Membesar-besarkan ketakutan dunia terhadap ancaman tertentu seperti ancaman nuklir Rusia dan China, mencerminkan kecemasan AS kehilangan predikat sebagai adidaya dunia. So, ia perlu menciptakan musuh, menerapkan hukum rimba. Itulah AS dan barat dengan mentalitas perang dingin yang sudah ketinggalan zaman.
Mentalitas menciptakan musuh, menerapkan hukum rimba sebagaimana mengeksekusi Saddam di masa lalu, termasuk melepas paksa Timorleste - dengan memperalat PBB - dari pangkuan NKRI, mengkonservasi permainan "zero-sum" (untung di gue dan rugi di elo) selalu melekat di benak politisi AS. Itu semua karena perasaan tidak aman mereka lantaran membayangkan hegemoni AS bakal diganti. Itulah hantu yang mereka ciptakan, sebagaimana di Indonesia yang selama 30 tahun Orba rajin menciptahidupkan hantu PKI.
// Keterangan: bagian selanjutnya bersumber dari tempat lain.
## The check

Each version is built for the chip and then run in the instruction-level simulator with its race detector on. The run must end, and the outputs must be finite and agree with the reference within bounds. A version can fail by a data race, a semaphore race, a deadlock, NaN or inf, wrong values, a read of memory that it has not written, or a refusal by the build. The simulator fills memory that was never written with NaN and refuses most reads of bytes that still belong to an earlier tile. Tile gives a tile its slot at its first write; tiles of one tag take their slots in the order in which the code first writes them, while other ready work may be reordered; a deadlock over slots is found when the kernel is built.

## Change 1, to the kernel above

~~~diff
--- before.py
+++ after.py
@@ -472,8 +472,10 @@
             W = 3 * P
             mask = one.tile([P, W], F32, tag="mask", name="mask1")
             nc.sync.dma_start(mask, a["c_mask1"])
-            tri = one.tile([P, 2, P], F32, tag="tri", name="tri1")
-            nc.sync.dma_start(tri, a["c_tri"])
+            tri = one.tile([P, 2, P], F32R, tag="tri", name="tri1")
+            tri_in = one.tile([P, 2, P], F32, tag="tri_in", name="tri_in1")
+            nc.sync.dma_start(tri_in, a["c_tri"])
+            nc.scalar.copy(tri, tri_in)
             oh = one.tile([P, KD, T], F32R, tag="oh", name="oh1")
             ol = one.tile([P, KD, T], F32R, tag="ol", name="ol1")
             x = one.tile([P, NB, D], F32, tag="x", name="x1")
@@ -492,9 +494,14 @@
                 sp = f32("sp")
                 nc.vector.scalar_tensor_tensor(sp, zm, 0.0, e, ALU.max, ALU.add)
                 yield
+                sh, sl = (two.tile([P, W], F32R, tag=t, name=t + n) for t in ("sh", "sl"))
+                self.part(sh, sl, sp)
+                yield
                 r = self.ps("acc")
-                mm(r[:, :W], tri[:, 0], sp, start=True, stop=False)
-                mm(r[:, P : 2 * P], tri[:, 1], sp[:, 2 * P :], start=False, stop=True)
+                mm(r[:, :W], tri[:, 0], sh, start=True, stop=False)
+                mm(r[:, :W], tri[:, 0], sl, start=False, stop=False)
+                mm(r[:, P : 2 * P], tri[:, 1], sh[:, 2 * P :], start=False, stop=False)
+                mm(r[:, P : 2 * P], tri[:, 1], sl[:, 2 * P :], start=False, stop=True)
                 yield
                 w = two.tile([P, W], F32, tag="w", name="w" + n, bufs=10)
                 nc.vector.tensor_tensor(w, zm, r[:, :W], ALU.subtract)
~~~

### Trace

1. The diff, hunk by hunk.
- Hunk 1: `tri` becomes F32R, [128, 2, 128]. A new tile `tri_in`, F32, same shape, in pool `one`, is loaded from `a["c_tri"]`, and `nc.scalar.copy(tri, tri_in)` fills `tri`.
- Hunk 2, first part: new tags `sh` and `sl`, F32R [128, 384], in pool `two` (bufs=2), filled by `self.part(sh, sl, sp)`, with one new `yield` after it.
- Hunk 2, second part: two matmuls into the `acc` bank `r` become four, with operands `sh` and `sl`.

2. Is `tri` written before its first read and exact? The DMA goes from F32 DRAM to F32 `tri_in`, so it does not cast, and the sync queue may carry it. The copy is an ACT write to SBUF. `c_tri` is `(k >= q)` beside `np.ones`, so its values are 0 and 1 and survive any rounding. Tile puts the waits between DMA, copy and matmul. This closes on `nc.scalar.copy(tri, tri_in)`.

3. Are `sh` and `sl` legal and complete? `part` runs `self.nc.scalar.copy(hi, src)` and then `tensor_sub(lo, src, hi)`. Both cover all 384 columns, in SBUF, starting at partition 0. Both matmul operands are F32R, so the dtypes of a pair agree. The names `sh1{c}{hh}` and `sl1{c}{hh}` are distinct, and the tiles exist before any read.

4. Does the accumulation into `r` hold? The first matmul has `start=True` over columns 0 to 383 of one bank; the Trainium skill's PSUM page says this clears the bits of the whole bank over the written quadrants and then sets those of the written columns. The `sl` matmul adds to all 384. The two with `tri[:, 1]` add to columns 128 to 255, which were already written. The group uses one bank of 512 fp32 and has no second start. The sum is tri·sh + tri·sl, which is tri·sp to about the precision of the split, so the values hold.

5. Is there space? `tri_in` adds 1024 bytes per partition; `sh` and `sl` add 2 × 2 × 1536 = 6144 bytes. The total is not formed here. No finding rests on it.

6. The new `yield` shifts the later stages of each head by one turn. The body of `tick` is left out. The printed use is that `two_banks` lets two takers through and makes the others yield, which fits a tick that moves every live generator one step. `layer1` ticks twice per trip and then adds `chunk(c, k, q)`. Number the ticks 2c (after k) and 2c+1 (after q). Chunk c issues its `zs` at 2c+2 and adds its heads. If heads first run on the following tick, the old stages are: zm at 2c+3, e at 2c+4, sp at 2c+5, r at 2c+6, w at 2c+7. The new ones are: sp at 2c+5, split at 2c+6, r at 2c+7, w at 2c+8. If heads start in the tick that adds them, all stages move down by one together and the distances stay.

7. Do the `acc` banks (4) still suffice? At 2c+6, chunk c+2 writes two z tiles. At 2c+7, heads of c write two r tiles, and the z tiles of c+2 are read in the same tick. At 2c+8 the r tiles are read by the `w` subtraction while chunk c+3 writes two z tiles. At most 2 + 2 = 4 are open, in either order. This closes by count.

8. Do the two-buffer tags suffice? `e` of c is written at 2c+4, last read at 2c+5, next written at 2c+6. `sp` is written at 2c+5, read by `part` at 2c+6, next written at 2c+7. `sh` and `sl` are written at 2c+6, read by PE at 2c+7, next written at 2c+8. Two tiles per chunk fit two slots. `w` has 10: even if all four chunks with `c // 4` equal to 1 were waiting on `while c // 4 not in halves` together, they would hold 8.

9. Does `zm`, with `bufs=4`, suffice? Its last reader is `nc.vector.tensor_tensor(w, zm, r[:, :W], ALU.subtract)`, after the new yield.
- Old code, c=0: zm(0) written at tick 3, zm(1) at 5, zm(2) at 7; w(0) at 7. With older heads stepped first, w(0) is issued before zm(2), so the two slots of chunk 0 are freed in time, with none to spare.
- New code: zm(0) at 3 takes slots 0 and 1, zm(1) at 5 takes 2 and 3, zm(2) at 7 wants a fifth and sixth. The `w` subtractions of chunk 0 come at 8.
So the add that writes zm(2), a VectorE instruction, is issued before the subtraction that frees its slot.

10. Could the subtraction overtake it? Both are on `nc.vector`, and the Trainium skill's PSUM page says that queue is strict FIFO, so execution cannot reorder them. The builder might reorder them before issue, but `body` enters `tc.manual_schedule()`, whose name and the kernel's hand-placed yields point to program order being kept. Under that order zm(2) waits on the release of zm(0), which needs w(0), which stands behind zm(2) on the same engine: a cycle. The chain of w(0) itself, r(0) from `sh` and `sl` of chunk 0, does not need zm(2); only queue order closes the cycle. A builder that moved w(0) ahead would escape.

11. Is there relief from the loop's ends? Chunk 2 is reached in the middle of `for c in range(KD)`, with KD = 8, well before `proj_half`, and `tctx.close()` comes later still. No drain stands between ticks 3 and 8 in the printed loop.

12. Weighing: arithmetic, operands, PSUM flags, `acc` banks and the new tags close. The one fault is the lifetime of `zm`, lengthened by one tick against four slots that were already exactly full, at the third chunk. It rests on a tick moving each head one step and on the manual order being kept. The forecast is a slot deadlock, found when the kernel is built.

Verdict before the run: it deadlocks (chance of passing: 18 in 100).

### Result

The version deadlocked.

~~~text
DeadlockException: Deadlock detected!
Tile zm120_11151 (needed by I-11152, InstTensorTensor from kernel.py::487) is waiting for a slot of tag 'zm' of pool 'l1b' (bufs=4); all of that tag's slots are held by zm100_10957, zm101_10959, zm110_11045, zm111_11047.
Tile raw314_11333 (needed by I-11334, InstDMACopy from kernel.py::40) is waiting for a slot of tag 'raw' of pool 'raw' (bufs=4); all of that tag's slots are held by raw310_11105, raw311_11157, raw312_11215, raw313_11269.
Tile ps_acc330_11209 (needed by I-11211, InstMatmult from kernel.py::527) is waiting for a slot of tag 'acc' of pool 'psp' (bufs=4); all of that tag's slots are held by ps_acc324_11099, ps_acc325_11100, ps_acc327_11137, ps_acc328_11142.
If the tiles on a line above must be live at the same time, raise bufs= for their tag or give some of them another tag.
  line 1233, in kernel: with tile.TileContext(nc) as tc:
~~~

Baru-baru ini, sebuah balon sipil China tersesat di wilayah udara AS karena force majeure. Meski banyak pejabat AS yang menyatakan balon China itu tidak menimbulkan ancaman bagi personel dan keamanan AS, toh insiden ini dieksploitasi AS dengan mengirim jet tempur canggih, bahkan mengambil kesempatan untuk melakukan manipulasi politik, mencoreng dan menyerang China, menghasut suasana anti-China, dan menggelar sirkus politik yang histeris tentang balon China tak berdosa itu.
Dunia multi polar
Masyarakat internasional sudah banyak berubah. AS dan barat malah kembali ke jalur lama yang penuh konfrontasi dan perpecahan. Seharusnya AS dan barat bisa memahami itu dengan baik, bukannya terperangkap dalam permainan zero-sum dan konflik yang berkepanjangan.
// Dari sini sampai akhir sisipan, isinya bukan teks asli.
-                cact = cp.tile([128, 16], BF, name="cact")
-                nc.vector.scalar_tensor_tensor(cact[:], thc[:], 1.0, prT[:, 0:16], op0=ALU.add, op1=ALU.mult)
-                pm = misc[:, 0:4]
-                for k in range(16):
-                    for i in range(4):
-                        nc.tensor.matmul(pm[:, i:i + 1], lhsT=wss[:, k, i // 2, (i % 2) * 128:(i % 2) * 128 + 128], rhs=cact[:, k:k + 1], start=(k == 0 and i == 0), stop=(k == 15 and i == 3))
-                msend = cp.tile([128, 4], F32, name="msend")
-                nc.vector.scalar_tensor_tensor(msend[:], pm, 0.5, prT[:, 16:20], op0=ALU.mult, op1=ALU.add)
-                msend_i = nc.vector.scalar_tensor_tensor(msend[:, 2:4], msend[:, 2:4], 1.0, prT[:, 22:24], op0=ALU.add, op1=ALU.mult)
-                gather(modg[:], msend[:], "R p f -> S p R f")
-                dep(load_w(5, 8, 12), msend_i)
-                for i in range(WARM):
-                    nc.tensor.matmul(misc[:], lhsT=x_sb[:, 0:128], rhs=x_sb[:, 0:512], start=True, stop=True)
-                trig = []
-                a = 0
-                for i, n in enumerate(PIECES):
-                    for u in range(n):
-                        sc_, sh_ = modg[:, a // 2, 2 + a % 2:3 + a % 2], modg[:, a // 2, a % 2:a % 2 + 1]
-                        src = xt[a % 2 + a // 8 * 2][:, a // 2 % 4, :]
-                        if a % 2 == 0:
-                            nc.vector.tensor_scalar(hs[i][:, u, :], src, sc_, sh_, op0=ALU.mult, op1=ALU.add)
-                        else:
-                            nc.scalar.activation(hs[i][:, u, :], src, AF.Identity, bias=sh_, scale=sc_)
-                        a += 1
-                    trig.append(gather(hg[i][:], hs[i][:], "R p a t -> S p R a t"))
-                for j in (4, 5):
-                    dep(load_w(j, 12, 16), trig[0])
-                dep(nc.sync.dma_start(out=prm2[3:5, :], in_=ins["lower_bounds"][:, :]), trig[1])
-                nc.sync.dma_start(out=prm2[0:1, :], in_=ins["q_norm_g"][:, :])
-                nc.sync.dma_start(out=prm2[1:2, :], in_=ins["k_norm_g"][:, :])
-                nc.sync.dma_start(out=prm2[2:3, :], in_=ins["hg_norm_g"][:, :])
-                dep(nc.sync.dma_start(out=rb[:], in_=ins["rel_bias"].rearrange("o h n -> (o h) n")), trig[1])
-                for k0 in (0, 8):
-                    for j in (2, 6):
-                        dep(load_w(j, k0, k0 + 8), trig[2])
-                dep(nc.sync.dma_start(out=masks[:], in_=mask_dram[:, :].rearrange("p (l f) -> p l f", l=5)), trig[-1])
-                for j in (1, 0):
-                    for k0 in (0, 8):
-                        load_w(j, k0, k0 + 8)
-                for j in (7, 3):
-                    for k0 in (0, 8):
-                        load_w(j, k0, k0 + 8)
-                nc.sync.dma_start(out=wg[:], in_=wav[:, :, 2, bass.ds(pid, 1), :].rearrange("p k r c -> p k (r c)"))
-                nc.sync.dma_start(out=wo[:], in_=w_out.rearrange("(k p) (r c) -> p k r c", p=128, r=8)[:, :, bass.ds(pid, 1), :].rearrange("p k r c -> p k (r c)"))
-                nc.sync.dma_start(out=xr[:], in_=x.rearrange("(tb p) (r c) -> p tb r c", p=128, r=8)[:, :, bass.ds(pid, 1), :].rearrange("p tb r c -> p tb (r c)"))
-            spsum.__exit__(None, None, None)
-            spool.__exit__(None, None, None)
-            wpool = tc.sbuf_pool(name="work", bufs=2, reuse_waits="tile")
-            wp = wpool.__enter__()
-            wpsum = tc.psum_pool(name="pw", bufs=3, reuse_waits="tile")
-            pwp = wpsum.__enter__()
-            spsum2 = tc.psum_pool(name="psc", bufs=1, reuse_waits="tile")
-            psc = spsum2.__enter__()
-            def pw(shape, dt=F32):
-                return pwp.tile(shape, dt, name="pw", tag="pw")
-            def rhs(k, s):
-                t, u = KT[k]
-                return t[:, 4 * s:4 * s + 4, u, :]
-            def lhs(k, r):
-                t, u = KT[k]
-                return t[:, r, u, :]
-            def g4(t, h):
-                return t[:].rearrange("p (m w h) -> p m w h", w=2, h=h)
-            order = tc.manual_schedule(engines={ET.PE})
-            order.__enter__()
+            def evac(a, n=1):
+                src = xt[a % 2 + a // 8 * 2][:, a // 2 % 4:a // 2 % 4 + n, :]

Dunia multi polar adalah keinginan kuat rakyat semua negara. Dunia multi polar adalah tanggungjawab bersama semua negara di dunia. Dunia multi polar adalah arah perkembangan zaman yang benar.
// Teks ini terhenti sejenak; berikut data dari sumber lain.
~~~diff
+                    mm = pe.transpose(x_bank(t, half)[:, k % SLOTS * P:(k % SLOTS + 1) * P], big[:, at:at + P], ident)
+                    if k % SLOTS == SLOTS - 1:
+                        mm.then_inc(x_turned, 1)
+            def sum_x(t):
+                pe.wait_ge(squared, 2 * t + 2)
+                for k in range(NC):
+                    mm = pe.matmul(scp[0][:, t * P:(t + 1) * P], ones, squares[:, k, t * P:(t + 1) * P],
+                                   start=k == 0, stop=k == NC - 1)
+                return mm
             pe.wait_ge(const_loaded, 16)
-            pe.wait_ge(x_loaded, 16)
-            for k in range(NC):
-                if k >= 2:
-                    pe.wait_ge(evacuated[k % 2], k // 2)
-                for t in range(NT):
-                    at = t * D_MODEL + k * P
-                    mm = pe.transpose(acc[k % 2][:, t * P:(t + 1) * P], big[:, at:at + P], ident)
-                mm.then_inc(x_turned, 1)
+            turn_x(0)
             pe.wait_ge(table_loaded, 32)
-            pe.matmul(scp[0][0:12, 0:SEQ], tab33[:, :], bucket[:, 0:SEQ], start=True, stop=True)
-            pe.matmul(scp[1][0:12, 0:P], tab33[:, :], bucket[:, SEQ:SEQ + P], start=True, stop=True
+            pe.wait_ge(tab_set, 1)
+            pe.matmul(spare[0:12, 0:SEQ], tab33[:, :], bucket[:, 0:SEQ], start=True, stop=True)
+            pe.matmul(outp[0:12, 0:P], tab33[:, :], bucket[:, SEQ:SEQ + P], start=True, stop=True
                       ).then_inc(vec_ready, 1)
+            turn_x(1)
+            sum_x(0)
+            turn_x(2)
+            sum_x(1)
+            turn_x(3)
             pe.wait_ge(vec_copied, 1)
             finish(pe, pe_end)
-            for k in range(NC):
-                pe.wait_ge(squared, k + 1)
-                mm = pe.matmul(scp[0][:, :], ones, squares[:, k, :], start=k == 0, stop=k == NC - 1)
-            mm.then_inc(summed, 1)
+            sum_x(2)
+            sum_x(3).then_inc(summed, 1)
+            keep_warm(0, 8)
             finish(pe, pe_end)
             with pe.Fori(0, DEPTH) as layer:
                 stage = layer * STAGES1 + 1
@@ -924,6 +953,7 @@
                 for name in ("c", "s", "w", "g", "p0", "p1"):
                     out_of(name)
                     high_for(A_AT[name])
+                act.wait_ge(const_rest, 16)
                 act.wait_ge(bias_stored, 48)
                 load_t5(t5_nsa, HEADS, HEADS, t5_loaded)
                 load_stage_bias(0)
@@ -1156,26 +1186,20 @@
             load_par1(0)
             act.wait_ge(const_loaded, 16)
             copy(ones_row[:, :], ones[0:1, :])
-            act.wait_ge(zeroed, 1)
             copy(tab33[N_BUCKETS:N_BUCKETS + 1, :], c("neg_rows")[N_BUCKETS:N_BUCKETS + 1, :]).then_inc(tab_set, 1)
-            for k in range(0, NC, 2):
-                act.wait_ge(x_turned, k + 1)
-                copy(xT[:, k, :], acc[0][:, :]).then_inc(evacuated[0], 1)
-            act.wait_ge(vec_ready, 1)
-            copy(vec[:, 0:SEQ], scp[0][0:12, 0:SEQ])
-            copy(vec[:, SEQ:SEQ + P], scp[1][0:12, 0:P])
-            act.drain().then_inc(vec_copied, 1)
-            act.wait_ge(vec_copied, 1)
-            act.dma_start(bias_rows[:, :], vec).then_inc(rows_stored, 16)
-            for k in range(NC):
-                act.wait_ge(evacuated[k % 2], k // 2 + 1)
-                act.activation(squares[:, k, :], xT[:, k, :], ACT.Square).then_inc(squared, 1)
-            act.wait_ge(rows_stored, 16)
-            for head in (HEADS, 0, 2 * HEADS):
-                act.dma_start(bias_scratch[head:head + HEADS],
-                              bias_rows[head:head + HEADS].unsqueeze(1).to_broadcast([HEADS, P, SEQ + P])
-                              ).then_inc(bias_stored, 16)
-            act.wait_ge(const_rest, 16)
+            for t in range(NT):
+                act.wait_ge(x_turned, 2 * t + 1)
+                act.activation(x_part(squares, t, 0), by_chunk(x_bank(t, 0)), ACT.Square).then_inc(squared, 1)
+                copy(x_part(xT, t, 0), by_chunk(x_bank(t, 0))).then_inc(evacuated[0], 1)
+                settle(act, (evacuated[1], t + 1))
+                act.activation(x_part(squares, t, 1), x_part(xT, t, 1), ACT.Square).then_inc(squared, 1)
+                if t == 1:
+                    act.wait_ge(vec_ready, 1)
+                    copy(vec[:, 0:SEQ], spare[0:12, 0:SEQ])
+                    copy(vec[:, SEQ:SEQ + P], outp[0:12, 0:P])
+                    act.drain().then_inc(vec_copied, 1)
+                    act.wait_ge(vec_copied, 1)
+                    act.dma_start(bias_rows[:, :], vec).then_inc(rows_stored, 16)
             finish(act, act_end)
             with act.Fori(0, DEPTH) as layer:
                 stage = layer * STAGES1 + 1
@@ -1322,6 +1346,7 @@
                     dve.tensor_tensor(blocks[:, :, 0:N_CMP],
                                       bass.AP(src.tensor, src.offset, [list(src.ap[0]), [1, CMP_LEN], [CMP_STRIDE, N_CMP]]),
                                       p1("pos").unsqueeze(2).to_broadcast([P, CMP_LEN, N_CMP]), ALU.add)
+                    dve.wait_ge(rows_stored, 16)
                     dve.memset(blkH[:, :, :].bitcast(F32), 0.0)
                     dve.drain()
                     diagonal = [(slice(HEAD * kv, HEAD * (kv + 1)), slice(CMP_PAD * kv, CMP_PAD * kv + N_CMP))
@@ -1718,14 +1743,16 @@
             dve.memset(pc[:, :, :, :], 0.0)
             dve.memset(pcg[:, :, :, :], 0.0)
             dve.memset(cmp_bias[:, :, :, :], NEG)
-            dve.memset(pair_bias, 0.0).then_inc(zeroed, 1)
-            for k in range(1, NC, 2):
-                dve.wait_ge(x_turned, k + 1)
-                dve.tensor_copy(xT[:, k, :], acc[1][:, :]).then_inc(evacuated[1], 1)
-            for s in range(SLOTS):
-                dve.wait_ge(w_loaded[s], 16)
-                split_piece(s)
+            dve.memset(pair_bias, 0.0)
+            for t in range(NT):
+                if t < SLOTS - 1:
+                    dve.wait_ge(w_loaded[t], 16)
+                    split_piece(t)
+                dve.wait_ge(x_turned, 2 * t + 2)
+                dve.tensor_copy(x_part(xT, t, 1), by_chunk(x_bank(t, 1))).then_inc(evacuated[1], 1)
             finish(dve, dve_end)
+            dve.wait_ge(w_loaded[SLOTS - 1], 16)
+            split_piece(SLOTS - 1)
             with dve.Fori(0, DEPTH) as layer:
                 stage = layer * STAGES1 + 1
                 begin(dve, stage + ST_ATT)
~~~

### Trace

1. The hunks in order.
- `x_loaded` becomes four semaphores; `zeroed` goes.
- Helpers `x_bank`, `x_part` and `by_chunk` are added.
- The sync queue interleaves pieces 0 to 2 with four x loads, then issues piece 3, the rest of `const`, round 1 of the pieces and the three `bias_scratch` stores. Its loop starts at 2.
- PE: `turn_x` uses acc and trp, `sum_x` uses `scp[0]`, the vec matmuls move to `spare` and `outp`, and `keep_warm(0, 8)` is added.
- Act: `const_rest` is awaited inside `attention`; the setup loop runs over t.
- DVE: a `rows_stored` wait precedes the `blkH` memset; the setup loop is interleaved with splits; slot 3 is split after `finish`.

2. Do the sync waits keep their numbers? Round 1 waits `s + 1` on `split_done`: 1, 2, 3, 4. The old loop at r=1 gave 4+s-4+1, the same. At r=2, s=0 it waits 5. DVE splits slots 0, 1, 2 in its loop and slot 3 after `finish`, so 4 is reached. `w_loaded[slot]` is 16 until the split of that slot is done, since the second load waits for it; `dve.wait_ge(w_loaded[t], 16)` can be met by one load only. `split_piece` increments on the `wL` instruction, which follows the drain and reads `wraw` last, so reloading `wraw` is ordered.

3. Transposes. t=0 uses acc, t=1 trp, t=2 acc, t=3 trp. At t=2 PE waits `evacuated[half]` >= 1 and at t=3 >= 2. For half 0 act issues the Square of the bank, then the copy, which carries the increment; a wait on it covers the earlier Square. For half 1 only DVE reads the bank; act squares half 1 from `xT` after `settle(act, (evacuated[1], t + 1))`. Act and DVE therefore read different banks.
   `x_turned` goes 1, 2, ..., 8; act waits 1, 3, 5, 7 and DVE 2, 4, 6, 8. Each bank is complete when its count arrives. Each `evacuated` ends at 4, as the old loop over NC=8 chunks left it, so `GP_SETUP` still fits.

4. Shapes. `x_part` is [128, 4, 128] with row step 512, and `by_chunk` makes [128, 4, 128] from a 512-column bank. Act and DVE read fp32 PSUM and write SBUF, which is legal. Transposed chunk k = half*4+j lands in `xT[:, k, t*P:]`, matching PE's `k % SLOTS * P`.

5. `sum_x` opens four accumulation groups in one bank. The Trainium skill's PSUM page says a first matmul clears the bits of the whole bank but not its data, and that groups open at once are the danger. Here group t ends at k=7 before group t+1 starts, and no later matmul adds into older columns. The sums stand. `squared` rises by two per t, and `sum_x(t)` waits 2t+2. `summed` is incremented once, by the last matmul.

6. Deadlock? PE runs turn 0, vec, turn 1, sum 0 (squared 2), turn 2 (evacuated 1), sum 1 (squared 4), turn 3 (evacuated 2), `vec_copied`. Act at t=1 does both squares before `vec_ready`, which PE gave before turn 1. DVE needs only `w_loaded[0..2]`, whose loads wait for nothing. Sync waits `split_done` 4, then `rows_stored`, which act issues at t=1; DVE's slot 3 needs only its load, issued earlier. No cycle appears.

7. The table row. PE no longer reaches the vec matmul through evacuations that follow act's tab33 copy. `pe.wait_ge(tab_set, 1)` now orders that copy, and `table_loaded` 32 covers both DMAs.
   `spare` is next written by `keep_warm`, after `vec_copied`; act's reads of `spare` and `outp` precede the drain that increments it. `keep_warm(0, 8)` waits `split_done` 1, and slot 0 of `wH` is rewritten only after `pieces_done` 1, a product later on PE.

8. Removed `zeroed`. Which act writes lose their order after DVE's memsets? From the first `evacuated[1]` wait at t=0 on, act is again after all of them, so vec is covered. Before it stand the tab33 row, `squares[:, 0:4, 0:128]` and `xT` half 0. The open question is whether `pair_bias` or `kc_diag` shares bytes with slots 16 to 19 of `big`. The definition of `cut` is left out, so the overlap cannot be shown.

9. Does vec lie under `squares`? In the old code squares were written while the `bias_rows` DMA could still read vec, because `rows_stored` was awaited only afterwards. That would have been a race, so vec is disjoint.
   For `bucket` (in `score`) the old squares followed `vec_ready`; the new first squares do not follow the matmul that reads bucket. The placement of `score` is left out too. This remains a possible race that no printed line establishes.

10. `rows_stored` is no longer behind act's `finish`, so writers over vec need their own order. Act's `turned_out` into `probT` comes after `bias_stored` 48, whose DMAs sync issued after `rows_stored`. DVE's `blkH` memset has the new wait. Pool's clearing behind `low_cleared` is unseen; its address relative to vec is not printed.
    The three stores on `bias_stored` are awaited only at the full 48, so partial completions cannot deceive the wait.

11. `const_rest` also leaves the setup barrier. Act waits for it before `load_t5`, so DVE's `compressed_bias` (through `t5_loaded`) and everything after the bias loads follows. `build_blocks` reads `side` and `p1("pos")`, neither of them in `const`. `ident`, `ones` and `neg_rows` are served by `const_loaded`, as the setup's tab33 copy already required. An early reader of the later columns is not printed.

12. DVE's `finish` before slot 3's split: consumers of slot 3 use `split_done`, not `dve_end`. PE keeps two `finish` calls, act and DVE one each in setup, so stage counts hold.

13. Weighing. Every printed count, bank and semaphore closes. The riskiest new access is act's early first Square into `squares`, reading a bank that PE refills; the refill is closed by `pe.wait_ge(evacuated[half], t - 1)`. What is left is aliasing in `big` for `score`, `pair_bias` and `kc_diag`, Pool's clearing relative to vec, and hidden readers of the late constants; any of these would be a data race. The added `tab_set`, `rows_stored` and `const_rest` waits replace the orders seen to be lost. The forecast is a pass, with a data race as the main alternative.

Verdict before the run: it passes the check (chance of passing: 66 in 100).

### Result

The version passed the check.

Kekuatan besar dapat saja terlibat dalam persaingan, tetapi harus melakukannya dengan cara yang anggun. Kanselir Jerman Olaf Scholz pernah mengatakan dalam sebuah artikel bahwa pertanyaan sentral bagi orang Eropa, khususnya UE, adalah bagaimana mereka dapat tetap menjadi aktor independen di dunia yang semakin multi polar.
Kebangkitan China dan Rusia sekarang adalah bagian dari perubahan dunia. Seyogyanya AS dan barat harus menghindari godaan untuk sekali lagi membagi dunia menjadi blok-blok.
Menghadapi perubahan besar dalam sejarah, semua negara pastilah menghadapi tantangan. Hanya dengan berpegang pada narasi yang adil yang mengikuti sejarah dan berbagi nasib sesuai perkembangan zaman, dan bertindak bersama, dunia yang bebas dari ritual dan liturgi Hegemonisme dunia dapat memenangkan masa depan yang cerah dalam rangka mewujudkan "the dignity of mankind".